Sin (hamartia)– derived from A “not” and meros “a part, a share of”. Means to have no share or part of something due to missing the target. In the Biblical context, sin is that which causes one to lose his place or share in God’s kingdom because he did not reach the target (i.e. the end goal.)
So now that we’ve clarified the definitions, the next question is how do these terms relate to each other? Here’s a few starting observations:
The Song of Solomon is not pornography because it does not explicitly describe sexual organs or activity. Rather, it uses metaphors to indirectly refer to sexual functions.
Pornography is art because it is an application of creative skill and imagination.
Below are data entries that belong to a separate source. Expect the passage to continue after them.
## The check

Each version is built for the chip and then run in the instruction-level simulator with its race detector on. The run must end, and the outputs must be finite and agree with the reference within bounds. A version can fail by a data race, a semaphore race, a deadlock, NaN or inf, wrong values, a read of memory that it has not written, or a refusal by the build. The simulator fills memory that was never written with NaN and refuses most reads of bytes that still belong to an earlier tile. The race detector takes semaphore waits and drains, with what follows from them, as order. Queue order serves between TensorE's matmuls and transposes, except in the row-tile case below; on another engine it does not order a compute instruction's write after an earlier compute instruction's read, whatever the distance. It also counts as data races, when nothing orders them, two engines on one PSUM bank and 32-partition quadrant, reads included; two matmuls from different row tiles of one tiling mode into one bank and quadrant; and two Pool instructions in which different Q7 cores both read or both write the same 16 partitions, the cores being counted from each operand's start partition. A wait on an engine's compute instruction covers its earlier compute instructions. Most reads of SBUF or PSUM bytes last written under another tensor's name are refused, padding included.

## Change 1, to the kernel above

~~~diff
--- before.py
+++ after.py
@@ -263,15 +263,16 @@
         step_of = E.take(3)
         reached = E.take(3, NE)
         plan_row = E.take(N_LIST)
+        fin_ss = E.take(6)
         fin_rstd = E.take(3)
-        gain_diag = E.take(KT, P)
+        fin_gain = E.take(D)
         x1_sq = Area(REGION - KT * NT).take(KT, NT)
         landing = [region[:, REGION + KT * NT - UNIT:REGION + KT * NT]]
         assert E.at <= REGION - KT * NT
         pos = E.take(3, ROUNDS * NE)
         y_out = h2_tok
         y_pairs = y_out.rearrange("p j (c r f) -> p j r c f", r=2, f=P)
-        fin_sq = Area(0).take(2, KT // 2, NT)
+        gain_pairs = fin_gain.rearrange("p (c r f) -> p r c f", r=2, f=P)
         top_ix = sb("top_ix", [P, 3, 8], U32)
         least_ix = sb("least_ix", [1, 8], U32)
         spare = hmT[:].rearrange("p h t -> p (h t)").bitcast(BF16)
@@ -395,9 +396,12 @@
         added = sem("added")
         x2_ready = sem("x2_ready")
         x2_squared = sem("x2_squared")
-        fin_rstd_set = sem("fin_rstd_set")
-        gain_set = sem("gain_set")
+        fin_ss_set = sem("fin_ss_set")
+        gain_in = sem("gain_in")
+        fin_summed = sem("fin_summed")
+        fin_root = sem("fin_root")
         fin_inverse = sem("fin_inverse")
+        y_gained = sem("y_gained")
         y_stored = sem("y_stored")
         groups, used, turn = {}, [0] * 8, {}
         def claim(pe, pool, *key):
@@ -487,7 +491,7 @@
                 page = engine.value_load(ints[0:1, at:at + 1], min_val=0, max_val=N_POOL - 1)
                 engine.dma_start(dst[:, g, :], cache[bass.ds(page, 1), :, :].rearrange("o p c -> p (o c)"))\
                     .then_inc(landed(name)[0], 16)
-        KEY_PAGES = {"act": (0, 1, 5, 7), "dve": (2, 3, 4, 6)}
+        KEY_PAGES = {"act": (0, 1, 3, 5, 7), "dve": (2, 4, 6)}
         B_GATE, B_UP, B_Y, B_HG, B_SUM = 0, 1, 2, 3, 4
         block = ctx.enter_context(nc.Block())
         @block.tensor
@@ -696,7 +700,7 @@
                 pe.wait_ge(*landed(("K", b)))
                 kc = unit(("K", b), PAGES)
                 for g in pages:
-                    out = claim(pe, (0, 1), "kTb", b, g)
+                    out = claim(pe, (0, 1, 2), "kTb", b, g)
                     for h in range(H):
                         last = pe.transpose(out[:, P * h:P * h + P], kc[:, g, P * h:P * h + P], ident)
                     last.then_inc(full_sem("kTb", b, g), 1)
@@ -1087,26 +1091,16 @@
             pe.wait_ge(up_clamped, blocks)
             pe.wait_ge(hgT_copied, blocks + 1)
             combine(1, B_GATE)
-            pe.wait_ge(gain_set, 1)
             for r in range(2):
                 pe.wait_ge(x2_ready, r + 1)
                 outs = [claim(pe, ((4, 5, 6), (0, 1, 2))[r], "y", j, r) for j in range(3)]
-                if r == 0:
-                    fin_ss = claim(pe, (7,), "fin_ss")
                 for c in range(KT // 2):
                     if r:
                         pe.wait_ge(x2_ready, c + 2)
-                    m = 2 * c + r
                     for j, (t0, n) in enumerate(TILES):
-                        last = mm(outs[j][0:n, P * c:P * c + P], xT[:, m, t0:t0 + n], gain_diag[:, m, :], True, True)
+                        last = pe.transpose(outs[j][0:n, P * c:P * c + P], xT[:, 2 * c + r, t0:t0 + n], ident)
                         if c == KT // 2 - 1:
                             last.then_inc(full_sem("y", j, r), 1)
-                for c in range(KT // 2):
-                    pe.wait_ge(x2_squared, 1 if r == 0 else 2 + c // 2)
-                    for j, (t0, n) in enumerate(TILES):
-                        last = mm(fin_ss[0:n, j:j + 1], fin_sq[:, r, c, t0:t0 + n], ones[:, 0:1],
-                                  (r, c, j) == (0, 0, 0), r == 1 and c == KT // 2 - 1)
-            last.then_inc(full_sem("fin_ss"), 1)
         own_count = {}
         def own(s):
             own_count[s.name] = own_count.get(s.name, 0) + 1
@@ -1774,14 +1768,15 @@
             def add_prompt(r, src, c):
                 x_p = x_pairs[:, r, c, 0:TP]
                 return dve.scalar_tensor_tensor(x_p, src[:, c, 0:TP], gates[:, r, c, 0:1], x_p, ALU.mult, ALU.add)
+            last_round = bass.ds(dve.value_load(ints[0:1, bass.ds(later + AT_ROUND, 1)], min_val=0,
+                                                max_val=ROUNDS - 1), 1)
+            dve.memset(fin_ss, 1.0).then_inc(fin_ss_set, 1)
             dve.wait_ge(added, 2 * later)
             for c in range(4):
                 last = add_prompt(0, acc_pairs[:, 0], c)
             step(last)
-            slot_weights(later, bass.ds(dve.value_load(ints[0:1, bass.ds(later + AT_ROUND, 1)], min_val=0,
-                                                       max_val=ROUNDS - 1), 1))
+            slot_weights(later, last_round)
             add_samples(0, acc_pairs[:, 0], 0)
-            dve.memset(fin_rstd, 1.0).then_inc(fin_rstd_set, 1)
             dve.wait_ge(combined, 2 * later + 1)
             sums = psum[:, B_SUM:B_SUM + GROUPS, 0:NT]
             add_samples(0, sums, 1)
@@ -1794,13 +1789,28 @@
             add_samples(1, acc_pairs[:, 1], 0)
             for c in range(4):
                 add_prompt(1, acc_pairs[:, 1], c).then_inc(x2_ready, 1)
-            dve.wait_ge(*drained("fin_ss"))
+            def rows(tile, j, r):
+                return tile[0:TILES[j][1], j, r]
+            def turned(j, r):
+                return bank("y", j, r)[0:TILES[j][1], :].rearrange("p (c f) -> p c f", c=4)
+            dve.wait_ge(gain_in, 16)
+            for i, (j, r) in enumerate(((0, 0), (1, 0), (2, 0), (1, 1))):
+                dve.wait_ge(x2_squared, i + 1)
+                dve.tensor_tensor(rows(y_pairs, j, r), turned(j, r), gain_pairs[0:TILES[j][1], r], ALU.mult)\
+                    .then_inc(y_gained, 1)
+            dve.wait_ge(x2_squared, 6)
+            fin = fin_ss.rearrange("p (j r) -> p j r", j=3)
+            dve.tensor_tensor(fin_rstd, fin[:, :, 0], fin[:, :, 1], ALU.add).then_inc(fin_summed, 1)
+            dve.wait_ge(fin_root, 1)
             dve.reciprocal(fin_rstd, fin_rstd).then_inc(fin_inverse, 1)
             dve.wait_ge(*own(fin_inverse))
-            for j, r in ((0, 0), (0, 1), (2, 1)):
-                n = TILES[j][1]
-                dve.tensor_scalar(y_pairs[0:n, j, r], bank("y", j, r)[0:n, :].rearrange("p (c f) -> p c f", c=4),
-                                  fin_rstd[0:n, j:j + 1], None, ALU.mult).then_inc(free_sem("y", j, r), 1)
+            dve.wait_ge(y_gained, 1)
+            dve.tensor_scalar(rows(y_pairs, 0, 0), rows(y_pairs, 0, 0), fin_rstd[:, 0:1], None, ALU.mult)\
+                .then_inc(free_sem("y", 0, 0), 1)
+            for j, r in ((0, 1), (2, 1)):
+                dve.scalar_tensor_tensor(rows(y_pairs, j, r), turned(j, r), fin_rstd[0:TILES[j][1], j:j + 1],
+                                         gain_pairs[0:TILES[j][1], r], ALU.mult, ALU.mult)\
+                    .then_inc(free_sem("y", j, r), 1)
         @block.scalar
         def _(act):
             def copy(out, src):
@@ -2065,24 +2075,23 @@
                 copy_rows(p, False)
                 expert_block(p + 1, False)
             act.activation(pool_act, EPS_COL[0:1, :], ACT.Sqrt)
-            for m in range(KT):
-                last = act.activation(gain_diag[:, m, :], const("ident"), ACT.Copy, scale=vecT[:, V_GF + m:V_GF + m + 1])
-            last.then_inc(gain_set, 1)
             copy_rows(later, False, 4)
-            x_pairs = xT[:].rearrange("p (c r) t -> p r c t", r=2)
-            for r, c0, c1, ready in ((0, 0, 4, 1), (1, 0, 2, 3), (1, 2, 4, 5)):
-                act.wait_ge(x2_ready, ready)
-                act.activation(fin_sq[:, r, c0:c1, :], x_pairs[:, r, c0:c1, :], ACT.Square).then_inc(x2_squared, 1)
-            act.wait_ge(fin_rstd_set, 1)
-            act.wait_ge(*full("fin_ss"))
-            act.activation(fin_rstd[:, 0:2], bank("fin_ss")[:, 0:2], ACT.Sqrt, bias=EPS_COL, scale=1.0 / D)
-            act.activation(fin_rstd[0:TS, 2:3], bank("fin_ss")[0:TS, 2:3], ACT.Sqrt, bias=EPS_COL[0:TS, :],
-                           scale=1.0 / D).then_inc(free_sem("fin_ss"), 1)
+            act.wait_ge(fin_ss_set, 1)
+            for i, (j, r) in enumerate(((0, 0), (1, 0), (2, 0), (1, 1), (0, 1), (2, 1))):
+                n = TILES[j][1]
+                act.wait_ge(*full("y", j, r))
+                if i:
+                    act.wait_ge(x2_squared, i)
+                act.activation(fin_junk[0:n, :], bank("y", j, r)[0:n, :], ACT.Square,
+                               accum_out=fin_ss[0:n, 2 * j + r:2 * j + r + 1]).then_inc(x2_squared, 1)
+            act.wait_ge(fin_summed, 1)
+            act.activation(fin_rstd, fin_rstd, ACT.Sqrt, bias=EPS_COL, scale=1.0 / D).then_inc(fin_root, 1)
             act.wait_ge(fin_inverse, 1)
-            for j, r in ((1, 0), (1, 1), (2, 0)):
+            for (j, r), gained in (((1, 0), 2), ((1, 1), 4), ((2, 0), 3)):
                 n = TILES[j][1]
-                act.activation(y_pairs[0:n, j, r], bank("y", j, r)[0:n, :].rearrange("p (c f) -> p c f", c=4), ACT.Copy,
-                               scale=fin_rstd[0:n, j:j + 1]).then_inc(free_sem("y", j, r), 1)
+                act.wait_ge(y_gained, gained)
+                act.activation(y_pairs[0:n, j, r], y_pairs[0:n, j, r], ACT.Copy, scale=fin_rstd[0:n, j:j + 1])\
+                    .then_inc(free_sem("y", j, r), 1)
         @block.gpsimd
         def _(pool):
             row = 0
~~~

The question is whether it can be good art.
Viewing pornography is not the same as sexual immorality (porneia) because one can certainly look at porn without engaging in illicit sexual behavior. The right question is whether it inspires illicit sexual behavior. There are also other factors to consider… just because something is not a categorical sin doesn’t automatically mean it’s “good.” Nevertheless, the answer is probably not as black and white as we tend to make it.
The Song of Solomon is certainly erotica and it’s included in the Bible for all to read. Hence we cannot categorically condemn erotica as sinful.
Lust is not inherently sinful. Whether it’s sinful depends on whether or not one is able to lawfully possess what he desires. A man can (and should) lust after his wife. And a man looking for a wife could, arguably, legitimately lust after an unmarried woman. Though from a Red Pill perspective, lusting after an unmarried woman is unadvisable… akin to “oneitis.” It’s better to lust after a wife rather than a particular woman.
Lust is not the same as the desire for sex. It’s not even the same as desiring to have sex with a particular woman. Lust occurs when there is a “focused passion” (i.e. an obsession) that continues to grow in intensity. But, as a matter of wisdom, it is best that a man avoid dwelling on any woman other than his wife; there is no need to create unnecessary temptation.
Sin is a distinct (but related) concept from “temptation” and “lust.” According to James 1:14, there is a progression that, when allowed to develop, ultimately leads to death:
Lust => Enticement => Temptation => Sin => Death
In regards to pornography, the question we need to pursue is twofold:
- Does intentionally viewing or reading sexually explicit material cause one to lose his place in God’s Kingdom? If so, why?
- If there is nothing inherently wrong with viewing or reading sexually explicit material, then what are the Biblical boundaries that need to be placed around it to prevent us from being tempted to sin?